- Founded: January 2010
- Dissolved: 12 September 2010
- Merged into: Veneto State
- Ideology: Venetism Separatism

= Party of Venetians (2010) =

The Party of Venetians (Partito dei Veneti, PdV) was a Venetist-separatist coalition of parties active in Veneto.

The alliance, which was formed in January 2010, after the disbandment of Veneto Freedom, was composed of five groups, which continued to be active as factions of Veneto State, since when the PdV was merged into that party:
- a group of splinters from Liga Veneta Repubblica (LVR, centrist)
- Venetians Movement (MV, no ideological affiliation)
- Venetian People's Unity (UPV, communist/socialist)
- Venetian State (SV, no ideological affiliation)
- Bellunese Autonomist Party (PAB, centrist)
- Venetian Independence (IV, liberal)
- Free Veneto (VL, centrist)

==History==

===Veneto Freedom===

Talks between several Venetist parties over the formation of a united party as a reliable competitor of Liga Veneta–Lega Nord started in February 2008 during a meeting in Pastrengo, Verona and Veneto Freedom was eventually launched in November 2009.

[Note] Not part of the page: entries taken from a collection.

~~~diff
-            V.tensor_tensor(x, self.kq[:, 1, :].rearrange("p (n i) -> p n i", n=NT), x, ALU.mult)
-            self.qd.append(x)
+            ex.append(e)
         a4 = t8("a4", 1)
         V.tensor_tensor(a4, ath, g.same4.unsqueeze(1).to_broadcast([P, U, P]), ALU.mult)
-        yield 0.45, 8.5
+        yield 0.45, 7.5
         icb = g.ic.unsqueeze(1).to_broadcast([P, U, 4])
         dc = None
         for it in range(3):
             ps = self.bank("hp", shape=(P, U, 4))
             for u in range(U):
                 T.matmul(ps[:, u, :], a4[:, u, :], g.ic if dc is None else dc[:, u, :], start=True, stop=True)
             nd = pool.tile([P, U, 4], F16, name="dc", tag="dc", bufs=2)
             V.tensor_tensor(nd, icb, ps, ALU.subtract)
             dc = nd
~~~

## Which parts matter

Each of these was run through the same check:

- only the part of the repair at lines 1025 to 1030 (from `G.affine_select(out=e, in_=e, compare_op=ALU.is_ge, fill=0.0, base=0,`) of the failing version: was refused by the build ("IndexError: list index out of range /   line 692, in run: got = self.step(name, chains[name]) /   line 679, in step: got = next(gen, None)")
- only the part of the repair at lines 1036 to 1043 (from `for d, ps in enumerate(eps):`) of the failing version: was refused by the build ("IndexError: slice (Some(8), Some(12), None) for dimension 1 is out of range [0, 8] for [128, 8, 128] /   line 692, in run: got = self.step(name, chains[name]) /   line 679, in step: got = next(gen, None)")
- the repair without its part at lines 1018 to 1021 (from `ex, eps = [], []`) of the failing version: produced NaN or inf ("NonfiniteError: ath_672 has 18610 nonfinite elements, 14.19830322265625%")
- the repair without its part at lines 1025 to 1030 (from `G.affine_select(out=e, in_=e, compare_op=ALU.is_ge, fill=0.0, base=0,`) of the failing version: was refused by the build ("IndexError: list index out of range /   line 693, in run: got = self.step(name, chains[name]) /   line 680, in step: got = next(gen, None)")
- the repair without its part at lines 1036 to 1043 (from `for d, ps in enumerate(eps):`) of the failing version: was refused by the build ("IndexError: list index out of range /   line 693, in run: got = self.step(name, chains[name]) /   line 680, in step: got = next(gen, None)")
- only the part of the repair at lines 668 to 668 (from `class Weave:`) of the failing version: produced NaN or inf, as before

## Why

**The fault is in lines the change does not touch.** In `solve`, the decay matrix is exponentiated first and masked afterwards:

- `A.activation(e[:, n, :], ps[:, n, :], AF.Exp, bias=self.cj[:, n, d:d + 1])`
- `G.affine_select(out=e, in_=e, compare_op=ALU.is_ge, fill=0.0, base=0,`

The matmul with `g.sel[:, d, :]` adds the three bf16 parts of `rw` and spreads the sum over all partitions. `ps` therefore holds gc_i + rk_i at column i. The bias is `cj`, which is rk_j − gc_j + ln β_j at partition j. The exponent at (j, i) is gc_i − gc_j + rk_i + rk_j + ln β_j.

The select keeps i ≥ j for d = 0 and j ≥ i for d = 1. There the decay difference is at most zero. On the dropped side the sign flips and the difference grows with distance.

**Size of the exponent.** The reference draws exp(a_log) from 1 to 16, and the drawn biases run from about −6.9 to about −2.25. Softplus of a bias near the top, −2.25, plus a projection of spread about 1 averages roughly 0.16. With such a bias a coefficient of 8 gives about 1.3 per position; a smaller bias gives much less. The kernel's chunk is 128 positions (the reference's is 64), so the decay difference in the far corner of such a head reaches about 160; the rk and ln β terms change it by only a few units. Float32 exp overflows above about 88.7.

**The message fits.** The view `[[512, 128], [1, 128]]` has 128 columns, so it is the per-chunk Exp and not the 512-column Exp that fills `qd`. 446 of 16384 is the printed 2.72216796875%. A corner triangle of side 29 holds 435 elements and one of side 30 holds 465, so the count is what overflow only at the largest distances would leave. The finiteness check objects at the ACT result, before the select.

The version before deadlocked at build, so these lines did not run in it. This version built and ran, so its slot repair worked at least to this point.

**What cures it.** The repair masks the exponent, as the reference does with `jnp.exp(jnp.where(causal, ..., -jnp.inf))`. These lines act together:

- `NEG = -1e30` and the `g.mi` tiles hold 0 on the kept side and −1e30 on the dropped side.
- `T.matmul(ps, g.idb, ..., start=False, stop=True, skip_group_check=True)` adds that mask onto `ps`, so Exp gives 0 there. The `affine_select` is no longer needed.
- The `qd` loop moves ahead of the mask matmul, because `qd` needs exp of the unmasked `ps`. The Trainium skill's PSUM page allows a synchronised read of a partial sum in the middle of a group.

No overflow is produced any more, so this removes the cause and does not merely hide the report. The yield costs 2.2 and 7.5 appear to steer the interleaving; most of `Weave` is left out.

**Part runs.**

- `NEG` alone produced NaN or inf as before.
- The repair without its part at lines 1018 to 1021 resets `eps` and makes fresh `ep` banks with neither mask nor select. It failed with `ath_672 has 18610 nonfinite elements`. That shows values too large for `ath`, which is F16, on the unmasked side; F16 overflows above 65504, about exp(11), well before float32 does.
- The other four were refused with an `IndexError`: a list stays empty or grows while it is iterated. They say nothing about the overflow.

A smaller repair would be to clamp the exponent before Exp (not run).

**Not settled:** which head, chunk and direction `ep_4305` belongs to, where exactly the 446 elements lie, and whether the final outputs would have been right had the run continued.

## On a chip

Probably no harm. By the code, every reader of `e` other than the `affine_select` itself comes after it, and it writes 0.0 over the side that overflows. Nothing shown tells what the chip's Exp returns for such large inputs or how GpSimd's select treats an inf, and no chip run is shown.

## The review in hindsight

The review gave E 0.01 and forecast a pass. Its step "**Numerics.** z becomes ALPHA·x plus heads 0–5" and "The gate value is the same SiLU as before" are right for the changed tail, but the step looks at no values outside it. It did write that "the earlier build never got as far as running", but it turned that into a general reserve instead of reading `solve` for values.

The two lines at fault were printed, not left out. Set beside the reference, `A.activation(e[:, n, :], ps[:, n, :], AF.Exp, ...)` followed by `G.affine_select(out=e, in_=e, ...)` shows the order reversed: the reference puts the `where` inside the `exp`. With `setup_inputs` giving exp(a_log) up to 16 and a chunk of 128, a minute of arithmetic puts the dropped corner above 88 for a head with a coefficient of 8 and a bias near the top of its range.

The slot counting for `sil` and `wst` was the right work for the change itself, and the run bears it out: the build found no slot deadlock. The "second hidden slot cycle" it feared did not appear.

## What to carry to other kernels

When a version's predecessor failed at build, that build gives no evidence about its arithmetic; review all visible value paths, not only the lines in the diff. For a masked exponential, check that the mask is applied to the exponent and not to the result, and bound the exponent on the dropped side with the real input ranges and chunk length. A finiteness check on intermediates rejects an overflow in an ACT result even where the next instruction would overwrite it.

However, as soon as in January 2010, the coalition broke up over frictions between the moderate wing led by Fabrizio Comencini and Carlo Covi, respectively leaders of LVR and Venetian Agreement, and the independentist wing led by Patrik Riondato, leader of Venetians Movement. The former wanted to endorse Antonio De Poli of the Union of the Centre for President in the 2010 regional election, a notion vehemently opposed by the independentists, and this ultimately led to the premature death of the coalition.

===2010 regional election===

Subsequently to the break-up of Veneto Freedom, its independentist core broke away from the moderate wing represented by Comencini to form the PdV. Silvano Polo, a long-time ally of Comencini within LVR, left that party too in order to be the candidate of the PdV in the next regional election. Polo, who has been Mayor of San Bonifacio for two terms (1994–1998 for Liga Veneta–Lega Nord and 2004–2009 for LVR, after having left Liga Veneta in 1998), soon expoused a more independentist line than that of Veneto Freedom and called for an alliance with other Venetist parties, notably the Venetian National Party (PNV), North-East Project (PNE), North-East Union (UNE) and, hopefully, the totality of LVR.

The PNV, which had been a harsh critic of Veneto Freedom before, responded positively but set some stringent conditions, notably: that the joint-list will have the denomination "Venetian National Party", that the candidate must come from PNV ranks due to the primary election ran by the PNV, that the coalition will campaign for an independence referendum and will expouse a coherent independentist position.

On election day Polo won only 0.5% of the vote, while the PdV stopped at 0.4%.

===Merger with the PNV===
On 12 September 2010 the PdV was merged with the PNV to form Veneto State, a united Venetist-separatist party. Giustino Cherubin, a leading member of the Venetians Movement and the PdV, was elected president of the new party, along with PNV's Lodovico Pizzati who was elected secretary.